10. Re:Time For A New Supercomputer Metric by gentryx · 2012-09-13 01:29 · Score: 1
  
  I'm talking about fixed-point numbers, which are (almost) the same as integers in respect to the logic, but keep in mind the decimal point, which is is fixed (hence the name) to a certain place. Who in his right set of mind would propose to using pure integer arithmetic? You need a way to represent, say, 1.337.
  
  --
  Computer simulation made easy -- LibGeoDecomp
11. Re:Time For A New Supercomputer Metric by Jane+Q.+Public · 2012-09-13 08:02 · Score: 1
  
  "On a fixed point machine however adding both numbers will either result in an overflow or in two bits being tainted. And so on. Care to disprove me? "
  I would not attempt to try to "disprove" you on Slashdot. But I will argue with some of your assumptions.
  
  First, you can do "floating point" math using scaled integers of a size to represent the number of decimal points you desire. But the integer math is not subject to either the speed limitations, or the bugs that have been not just known but fairly common in fp hardware. Sure, you still get rounding errors, but you get those anyway. But they aren't the only kind of errors that occur with floating-point. They ARE the only kind of errors you get with integer math.
12. Re:Time For A New Supercomputer Metric by Jane+Q.+Public · 2012-09-13 08:05 · Score: 1
  
  I, too, was referring to fixed-point numbers. My error for saying "integer", when fixed-point is what I meant.
  
  No, I was not referring to exactness.
13. Re:Time For A New Supercomputer Metric by Jane+Q.+Public · 2012-09-13 08:48 · Score: 1
  
  I should clarify, since at one point in this thread I was talking about fixed-point but improperly calling them integers, and in another part actually talking about integers.
  
  Apologies for any confusion. It was my fault but not intentional.
  
  The solution to overflow in fixed point is to use scaled integers.
  
  I know of no way to absolutely avoid rounding errors, except to simply use more digits than the significant digits you require, and even that is simply a probability game; you can't absolutely avoid them but you can reduce the frequency.
GDDR5 by PCK · 2012-09-12 18:21 · Score: 2

The Knights Corner chips use GDDR5 memory, bandwidth is a big problem when you have 50+ cores to feed.

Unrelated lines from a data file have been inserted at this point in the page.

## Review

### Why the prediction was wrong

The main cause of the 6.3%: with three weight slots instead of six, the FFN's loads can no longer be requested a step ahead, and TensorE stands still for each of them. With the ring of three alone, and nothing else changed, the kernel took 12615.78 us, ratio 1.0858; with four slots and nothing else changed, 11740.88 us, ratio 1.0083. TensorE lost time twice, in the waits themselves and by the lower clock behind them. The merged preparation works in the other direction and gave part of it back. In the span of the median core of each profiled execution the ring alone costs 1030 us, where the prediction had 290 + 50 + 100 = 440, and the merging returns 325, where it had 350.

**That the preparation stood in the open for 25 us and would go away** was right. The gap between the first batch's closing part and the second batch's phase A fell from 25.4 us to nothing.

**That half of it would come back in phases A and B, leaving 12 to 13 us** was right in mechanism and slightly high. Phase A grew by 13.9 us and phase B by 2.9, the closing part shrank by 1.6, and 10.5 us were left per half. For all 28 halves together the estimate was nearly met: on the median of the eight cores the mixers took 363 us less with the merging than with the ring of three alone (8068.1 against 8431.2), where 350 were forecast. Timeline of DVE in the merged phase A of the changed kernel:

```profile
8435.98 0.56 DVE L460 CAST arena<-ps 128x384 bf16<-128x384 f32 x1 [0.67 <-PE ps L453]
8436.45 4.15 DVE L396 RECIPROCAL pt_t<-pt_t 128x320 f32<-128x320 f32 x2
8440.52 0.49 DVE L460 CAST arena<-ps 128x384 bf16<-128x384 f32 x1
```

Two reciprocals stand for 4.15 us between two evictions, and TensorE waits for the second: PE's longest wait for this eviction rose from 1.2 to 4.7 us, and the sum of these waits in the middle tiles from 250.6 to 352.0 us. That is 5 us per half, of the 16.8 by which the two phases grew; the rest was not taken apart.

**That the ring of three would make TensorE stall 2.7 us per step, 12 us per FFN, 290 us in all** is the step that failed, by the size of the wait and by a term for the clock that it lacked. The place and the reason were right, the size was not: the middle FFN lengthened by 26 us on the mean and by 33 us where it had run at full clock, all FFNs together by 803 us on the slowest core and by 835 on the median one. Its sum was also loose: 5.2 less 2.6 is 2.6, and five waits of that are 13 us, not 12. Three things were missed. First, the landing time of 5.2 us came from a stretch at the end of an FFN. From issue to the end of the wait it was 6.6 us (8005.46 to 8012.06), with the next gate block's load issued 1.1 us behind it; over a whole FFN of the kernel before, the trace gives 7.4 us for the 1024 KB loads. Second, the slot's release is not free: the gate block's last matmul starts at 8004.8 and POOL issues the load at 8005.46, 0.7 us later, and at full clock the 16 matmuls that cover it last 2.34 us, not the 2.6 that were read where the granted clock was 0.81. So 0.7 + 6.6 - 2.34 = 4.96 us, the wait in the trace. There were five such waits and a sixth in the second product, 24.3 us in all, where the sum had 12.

Ah, memories! by hyades1 · 2012-09-12 18:27 · Score: 4, Funny

This reminds me of an old science fiction story. The designers, builders and programmers assemble. The Switch is flipped. The computer boots. The first question they ask is, "Is there a God?" The machine hums away for a few seconds, then arc welds the power switch open and responds, "There is now!"

--
I've calculated my velocity with such exquisite precision that I have no idea where I am.

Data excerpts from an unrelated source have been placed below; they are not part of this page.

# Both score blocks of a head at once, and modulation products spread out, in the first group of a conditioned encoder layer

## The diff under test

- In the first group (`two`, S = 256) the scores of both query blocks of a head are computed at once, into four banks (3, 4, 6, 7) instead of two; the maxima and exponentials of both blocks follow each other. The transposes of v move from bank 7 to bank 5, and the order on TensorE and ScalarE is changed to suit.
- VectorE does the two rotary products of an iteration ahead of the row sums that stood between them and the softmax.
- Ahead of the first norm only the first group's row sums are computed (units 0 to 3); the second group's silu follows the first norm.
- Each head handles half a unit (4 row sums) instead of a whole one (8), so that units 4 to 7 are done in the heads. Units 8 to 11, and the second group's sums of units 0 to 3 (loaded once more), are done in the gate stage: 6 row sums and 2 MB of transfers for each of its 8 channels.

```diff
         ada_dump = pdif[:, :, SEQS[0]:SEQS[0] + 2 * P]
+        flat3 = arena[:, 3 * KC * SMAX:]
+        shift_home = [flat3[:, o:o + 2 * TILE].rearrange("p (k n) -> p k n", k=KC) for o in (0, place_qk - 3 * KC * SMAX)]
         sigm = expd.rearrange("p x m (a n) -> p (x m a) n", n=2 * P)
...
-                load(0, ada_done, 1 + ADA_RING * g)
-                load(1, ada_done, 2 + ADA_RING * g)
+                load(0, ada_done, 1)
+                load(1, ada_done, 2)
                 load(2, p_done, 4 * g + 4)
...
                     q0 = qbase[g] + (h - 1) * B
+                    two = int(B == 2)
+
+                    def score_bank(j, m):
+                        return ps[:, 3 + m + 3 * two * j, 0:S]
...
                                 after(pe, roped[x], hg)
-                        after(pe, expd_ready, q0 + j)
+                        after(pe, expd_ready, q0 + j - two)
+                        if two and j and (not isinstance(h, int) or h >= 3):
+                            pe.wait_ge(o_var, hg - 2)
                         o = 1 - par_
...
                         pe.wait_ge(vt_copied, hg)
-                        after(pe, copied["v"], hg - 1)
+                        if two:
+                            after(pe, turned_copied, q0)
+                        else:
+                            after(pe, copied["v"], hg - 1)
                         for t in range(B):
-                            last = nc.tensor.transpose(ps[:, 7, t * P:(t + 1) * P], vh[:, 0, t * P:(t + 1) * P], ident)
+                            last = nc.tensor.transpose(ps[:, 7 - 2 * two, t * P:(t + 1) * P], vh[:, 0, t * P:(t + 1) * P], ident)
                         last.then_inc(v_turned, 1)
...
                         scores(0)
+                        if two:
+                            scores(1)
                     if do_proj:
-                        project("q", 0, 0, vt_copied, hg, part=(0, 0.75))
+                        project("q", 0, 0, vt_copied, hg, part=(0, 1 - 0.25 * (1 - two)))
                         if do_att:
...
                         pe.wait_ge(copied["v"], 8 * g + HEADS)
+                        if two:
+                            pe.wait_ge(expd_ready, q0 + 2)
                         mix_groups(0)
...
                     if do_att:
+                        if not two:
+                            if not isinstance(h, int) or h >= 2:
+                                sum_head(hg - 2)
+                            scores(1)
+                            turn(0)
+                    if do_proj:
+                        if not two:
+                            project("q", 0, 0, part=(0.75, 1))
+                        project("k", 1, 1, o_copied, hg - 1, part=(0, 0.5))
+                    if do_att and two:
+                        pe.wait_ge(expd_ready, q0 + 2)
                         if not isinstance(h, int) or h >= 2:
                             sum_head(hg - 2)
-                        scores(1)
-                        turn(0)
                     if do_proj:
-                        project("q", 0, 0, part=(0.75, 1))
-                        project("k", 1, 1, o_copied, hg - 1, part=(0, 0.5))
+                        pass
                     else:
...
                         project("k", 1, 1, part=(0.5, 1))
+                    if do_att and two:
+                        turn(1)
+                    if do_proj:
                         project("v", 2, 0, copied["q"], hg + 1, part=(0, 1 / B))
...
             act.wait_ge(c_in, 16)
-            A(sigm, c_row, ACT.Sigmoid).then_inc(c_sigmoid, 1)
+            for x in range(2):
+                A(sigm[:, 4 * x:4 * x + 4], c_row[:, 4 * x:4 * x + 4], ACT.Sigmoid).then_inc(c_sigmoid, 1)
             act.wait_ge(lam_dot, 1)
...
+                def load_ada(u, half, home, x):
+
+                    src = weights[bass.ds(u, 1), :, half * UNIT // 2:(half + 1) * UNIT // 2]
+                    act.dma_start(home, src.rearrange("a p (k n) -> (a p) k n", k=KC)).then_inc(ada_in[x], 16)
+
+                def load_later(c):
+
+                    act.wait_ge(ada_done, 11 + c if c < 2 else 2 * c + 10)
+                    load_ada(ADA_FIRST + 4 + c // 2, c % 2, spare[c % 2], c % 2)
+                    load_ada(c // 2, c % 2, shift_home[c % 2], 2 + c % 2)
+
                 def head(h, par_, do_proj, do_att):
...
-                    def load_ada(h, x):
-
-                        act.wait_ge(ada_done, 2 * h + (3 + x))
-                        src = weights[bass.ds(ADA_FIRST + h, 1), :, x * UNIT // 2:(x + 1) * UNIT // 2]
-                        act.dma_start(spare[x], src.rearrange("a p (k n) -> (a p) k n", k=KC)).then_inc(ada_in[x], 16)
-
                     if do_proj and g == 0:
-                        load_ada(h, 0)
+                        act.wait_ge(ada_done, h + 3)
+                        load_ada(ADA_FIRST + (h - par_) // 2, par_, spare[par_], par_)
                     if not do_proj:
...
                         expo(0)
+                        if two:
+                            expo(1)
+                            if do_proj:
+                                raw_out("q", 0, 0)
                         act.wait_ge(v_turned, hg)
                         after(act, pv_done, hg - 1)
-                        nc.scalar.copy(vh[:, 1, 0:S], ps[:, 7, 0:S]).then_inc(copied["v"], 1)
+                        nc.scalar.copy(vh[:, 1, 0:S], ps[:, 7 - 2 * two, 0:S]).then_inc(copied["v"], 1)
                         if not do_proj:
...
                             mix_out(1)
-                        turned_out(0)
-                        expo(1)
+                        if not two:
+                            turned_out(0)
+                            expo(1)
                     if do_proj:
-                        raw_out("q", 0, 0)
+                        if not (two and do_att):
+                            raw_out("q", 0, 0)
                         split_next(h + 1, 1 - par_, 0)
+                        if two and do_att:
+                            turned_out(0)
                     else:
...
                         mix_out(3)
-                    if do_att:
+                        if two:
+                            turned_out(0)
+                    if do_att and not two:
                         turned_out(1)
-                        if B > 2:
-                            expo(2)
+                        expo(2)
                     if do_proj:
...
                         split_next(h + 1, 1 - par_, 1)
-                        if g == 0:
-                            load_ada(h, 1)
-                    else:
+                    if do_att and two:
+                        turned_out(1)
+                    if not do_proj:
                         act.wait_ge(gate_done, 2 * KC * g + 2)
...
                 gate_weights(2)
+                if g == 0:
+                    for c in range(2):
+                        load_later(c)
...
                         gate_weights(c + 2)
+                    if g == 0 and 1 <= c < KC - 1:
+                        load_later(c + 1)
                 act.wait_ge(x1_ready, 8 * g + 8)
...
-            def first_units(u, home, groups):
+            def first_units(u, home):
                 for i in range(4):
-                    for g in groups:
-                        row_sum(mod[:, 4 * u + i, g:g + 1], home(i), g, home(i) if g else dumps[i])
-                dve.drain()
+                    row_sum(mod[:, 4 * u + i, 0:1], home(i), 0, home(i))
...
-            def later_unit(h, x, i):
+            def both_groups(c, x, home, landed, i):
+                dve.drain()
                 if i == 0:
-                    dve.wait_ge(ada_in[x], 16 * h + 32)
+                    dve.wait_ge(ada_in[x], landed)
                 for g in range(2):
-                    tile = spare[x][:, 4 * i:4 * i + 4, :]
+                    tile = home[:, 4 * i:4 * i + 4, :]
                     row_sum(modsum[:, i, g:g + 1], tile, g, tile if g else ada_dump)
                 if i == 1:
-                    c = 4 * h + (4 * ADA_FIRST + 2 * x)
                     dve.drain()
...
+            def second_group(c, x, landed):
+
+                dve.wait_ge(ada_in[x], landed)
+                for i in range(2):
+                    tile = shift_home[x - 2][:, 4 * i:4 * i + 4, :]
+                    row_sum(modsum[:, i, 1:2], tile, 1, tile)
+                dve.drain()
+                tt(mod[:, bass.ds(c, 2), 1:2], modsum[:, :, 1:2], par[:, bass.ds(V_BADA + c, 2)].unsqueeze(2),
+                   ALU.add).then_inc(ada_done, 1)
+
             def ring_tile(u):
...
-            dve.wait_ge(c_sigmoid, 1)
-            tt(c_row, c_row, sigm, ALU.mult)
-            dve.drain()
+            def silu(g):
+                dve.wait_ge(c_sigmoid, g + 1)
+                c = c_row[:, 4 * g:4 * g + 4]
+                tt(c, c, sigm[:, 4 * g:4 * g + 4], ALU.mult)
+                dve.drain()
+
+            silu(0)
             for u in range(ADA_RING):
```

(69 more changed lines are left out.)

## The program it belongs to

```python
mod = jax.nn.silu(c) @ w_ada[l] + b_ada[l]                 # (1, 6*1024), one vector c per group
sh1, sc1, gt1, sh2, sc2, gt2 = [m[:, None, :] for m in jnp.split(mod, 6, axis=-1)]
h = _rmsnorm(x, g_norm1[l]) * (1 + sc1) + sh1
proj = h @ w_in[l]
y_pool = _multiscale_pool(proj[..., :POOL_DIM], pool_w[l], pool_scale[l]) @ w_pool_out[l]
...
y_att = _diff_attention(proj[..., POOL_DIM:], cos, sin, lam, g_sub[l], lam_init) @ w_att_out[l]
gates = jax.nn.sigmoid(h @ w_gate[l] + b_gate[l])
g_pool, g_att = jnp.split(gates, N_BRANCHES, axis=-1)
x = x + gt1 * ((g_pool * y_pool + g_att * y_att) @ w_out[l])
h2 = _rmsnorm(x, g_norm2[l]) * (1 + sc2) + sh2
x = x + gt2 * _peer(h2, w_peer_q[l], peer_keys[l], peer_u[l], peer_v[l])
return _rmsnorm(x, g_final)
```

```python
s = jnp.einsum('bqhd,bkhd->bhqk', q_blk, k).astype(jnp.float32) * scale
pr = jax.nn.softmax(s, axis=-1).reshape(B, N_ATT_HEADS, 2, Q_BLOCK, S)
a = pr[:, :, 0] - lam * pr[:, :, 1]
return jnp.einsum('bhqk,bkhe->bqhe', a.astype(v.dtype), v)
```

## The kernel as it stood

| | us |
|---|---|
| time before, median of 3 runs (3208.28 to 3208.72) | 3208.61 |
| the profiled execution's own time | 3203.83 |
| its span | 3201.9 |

1. Re:Ah, memories! by Anonymous Coward · 2012-09-12 19:12 · Score: 0
  
  But can it "play" Quake?
2. Re:Ah, memories! by RicktheBrick · 2012-09-13 00:37 · Score: 1
  
  I can just see on January 8th someone coming in and asking "So what have you invented yet?" So with 864,000 petaflops this is all that you have come up with? IBM's latest supercomputer does 2 gigaflops per watt. I wonder if this one does better. I really think this is the future of computing since they are capable of doing computing at a far less electrical cost than the average home computer. So any problem that requires a series amount of computing would be sent to a supercomputer with the home computer/phone required to just do trivial matters.
3. Re:Ah, memories! by pitchpipe · 2012-09-13 06:48 · Score: 1
  
  The machine hums away for a few seconds, then arc welds the power switch open and responds, "There is now!"
  And then abruptly died as its capacitors drain because it didn't know the difference between an open switch and a closed switch.
  
  --
  Look where all this talking got us, baby.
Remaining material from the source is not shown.